這老東西向來偏幫老大一家,寶兒跟媛媛被困晟親王府他不管,輪到那賤種倒是急了。
越是這樣,她越不會告訴他尚茵茵在哪!
“老爺說的是, 茵茵雖還是個孩子,年紀卻已不小, 還調皮的很,定是跑出去玩了。”她語氣冷淡道,絲毫聽不出關心。

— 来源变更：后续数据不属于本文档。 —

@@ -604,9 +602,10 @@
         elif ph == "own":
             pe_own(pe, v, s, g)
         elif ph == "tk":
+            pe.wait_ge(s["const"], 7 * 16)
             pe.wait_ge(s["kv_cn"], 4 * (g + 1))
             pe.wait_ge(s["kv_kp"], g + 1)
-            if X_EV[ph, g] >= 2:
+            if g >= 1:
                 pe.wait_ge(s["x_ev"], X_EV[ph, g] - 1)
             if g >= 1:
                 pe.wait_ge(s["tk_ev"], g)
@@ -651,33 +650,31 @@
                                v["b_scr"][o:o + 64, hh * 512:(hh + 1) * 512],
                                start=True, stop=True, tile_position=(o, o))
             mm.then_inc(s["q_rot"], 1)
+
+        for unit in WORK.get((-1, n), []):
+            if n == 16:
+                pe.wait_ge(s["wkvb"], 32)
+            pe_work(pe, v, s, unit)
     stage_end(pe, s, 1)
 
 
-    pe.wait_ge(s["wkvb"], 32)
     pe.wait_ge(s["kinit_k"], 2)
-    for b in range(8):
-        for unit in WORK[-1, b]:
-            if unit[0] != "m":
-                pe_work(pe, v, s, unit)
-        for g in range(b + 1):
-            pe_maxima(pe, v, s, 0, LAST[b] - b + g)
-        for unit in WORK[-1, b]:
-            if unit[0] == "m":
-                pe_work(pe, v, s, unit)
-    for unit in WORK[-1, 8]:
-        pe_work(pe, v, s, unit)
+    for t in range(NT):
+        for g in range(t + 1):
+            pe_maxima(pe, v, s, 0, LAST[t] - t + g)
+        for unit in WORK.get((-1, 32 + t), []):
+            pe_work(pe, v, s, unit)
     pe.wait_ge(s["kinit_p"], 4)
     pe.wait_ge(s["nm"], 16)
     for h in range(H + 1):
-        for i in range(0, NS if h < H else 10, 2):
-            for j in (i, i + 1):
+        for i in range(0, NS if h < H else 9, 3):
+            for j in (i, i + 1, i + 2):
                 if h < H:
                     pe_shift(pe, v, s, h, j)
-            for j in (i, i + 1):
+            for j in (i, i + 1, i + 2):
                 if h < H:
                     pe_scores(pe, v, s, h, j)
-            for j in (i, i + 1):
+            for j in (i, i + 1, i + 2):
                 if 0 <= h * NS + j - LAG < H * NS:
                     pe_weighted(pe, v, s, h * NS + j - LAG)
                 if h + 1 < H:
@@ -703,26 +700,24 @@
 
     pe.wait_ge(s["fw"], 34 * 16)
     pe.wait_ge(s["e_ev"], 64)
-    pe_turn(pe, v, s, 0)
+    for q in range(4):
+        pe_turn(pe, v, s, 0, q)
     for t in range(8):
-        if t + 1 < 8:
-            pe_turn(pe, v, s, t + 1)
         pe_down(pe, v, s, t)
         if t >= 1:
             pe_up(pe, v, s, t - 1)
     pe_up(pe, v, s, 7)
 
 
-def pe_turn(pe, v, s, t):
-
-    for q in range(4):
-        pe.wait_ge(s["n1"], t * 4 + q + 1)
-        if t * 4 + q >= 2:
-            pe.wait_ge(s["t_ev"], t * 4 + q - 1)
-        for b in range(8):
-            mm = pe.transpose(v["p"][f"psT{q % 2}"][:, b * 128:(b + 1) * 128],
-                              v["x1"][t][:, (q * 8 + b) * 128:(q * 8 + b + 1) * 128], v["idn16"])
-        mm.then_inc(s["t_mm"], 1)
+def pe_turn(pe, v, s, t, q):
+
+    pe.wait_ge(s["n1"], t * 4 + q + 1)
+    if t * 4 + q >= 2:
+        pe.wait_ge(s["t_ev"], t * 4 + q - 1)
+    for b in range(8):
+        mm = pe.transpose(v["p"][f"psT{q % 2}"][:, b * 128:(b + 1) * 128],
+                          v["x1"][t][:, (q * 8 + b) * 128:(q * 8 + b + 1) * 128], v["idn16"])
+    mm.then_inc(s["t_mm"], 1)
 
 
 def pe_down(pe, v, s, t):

“老太爺不妨先想法子将寶兒兩人救出來,說不得他們前腳回府,茵茵後腳便回來了。”
她算是看出來了,這老東西對她兩個孫兒的處境絲毫不關心,從進門開始提都沒提過。
謝氏在心中冷笑。
既然如此,就别怪她這個做祖母的連面子上的情分都不給!
“媳婦勸公爹一句,還是先想辦法将寶兒與媛媛帶出晟親王府罷,否則他們受了磋磨,茵茵那孩子隻怕會傷的更重。”
“你,放肆!”
尚大人聽着這半威脅的話,氣急而笑,手指點着謝氏冷哼一聲。
“謝氏,别以爲老夫不知你在想什麽,你可知老夫方才被帶去了哪裏。”
謝氏一怔:“媳婦不知。”
“老夫被帶去了皇上面前!”尚大人站起身怒吼,晃了晃又頭暈眼花的跌坐回去。
謝氏皺眉不解:“不是說您被人……怎會去了宮裏。”
難道是下人看錯了?
“擄走”二字謝氏沒說出來, 尚大人卻知道她要說什麽。
“沒錯,老夫是被人擄進宮的,且那擄我之人,正是王妃身邊的大丫鬟!”
這丫鬟雖然整日冷着張臉,卻是王妃身邊最得力的,但凡出門必然帶着她。
隻要見過王妃的人,哪能認不出。
這說明人家壓根沒想隐瞞身份。
似乎在告訴所有人,擄人的就是我,你們能怎樣?
如此張狂,如此的目中無人、無所顧忌,偏偏……
還真沒人敢拿她怎樣。
尚大人想起來就堵的慌。
他也算她長輩了,就不能給他留點面子?!
哪怕提前說一聲,找個沒人的地方擄他也成啊!
“果然是她!”謝氏咬牙,“竟敢當衆綁架朝廷命官,如此放肆的行爲,皇上就沒罰她?”
她知道顧南煙受寵,可皇上總不能連這種事都不管吧。
那以後她在京城豈不是一手遮天,想幹什麽就幹什麽,還有沒有王法了?
“罰她?”尚大人看了謝氏一眼,眼中似有譏諷。
“你信不信她便是滅了我尚府滿門, 皇上都不會拿她怎麽樣。”
先不說她除了是嘉南國的公主,還是正八經的安陽皇室,安陽太上皇親女,如今安陽帝唯一的胞妹。
就說她那些手段……
嘉南國以前是個什麽境況?
内有奸佞之臣,外有強國圍堵,四面楚歌岌岌可危。
當初他們這一衆老臣可是做好了國破家亡的準備的。
可如今呢?
與安陽結盟,大梁龜縮一隅,不全都是托她的福?
這種情況下别說皇帝本就與她有交情,便是二人水火不容,也隻能隐忍不敢動她。
動了她,便是動了國之根本,嘉南國的情形隻怕比以前還要糟糕。
對于他的話,謝氏自然不信。
“不過是個小姑娘而已……古往今來能上戰場的女子也不止她一人,還能讓她反了天去。”謝氏不屑道。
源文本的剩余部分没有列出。